EXERCISE:
Starting from the first line below, copy the whole listing exactly.

** Opening PROVIDED DATA block **

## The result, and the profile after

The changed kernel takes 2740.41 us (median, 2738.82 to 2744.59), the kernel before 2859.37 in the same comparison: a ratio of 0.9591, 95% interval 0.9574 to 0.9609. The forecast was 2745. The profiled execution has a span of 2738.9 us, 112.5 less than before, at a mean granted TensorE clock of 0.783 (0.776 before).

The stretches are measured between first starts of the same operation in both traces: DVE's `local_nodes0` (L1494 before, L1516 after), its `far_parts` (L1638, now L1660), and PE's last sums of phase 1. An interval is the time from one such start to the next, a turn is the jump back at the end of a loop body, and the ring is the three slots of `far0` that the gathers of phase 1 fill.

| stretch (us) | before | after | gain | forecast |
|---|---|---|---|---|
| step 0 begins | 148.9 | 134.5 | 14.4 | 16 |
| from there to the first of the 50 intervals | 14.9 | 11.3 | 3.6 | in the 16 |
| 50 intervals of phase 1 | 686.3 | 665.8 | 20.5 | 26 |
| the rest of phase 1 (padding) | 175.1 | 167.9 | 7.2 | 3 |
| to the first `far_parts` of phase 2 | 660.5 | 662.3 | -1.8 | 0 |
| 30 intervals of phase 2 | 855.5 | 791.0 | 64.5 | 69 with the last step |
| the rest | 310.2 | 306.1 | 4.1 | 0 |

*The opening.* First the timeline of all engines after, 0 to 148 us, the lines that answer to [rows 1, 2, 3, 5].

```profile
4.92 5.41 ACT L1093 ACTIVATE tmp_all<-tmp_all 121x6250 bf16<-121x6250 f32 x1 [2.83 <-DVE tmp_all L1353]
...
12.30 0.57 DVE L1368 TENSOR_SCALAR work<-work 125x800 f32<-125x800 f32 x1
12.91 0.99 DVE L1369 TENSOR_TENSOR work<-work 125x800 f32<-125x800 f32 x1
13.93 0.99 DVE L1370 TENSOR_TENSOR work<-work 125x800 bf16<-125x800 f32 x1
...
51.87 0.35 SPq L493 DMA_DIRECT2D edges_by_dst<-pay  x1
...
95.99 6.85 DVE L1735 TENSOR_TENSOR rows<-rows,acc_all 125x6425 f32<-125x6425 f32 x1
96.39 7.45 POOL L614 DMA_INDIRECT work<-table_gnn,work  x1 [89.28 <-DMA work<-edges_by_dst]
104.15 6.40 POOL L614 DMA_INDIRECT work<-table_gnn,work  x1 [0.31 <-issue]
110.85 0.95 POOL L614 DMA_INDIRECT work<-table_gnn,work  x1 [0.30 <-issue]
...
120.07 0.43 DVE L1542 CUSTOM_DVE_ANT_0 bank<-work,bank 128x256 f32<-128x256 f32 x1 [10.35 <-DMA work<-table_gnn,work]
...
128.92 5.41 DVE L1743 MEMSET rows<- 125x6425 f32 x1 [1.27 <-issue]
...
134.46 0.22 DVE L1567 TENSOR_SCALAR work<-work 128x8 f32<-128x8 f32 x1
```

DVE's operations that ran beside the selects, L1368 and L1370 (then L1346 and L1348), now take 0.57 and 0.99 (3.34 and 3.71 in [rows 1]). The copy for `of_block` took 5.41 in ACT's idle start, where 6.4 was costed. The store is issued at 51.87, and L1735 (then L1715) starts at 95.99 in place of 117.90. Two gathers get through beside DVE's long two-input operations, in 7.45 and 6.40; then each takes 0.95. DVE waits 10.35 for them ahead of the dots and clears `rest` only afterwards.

** Closing PROVIDED DATA block **

RESPONSE:
## The result, and the profile after

The changed kernel takes 2740.41 us (median, 2738.82 to 2744.59), the kernel before 2859.37 in the same comparison: a ratio of 0.9591, 95% interval 0.9574 to 0.9609. The forecast was 2745. The profiled execution has a span of 2738.9 us, 112.5 less than before, at a mean granted TensorE clock of 0.783 (0.776 before).

The stretches are measured between first starts of the same operation in both traces: DVE's `local_nodes0` (L1494 before, L1516 after), its `far_parts` (L1638, now L1660), and PE's last sums of phase 1. An interval is the time from one such start to the next, a turn is the jump back at the end of a loop body, and the ring is the three slots of `far0` that the gathers of phase 1 fill.

| stretch (us) | before | after | gain | forecast |
|---|---|---|---|---|
| step 0 begins | 148.9 | 134.5 | 14.4 | 16 |
| from there to the first of the 50 intervals | 14.9 | 11.3 | 3.6 | in the 16 |
| 50 intervals of phase 1 | 686.3 | 665.8 | 20.5 | 26 |
| the rest of phase 1 (padding) | 175.1 | 167.9 | 7.2 | 3 |
| to the first `far_parts` of phase 2 | 660.5 | 662.3 | -1.8 | 0 |
| 30 intervals of phase 2 | 855.5 | 791.0 | 64.5 | 69 with the last step |
| the rest | 310.2 | 306.1 | 4.1 | 0 |

*The opening.* First the timeline of all engines after, 0 to 148 us, the lines that answer to [rows 1, 2, 3, 5].

```profile
4.92 5.41 ACT L1093 ACTIVATE tmp_all<-tmp_all 121x6250 bf16<-121x6250 f32 x1 [2.83 <-DVE tmp_all L1353]
...
12.30 0.57 DVE L1368 TENSOR_SCALAR work<-work 125x800 f32<-125x800 f32 x1
12.91 0.99 DVE L1369 TENSOR_TENSOR work<-work 125x800 f32<-125x800 f32 x1
13.93 0.99 DVE L1370 TENSOR_TENSOR work<-work 125x800 bf16<-125x800 f32 x1
...
51.87 0.35 SPq L493 DMA_DIRECT2D edges_by_dst<-pay  x1
...
95.99 6.85 DVE L1735 TENSOR_TENSOR rows<-rows,acc_all 125x6425 f32<-125x6425 f32 x1
96.39 7.45 POOL L614 DMA_INDIRECT work<-table_gnn,work  x1 [89.28 <-DMA work<-edges_by_dst]
104.15 6.40 POOL L614 DMA_INDIRECT work<-table_gnn,work  x1 [0.31 <-issue]
110.85 0.95 POOL L614 DMA_INDIRECT work<-table_gnn,work  x1 [0.30 <-issue]
...
120.07 0.43 DVE L1542 CUSTOM_DVE_ANT_0 bank<-work,bank 128x256 f32<-128x256 f32 x1 [10.35 <-DMA work<-table_gnn,work]
...
128.92 5.41 DVE L1743 MEMSET rows<- 125x6425 f32 x1 [1.27 <-issue]
...
134.46 0.22 DVE L1567 TENSOR_SCALAR work<-work 128x8 f32<-128x8 f32 x1
```

DVE's operations that ran beside the selects, L1368 and L1370 (then L1346 and L1348), now take 0.57 and 0.99 (3.34 and 3.71 in [rows 1]). The copy for `of_block` took 5.41 in ACT's idle start, where 6.4 was costed. The store is issued at 51.87, and L1735 (then L1715) starts at 95.99 in place of 117.90. Two gathers get through beside DVE's long two-input operations, in 7.45 and 6.40; then each takes 0.95. DVE waits 10.35 for them ahead of the dots and clears `rest` only afterwards.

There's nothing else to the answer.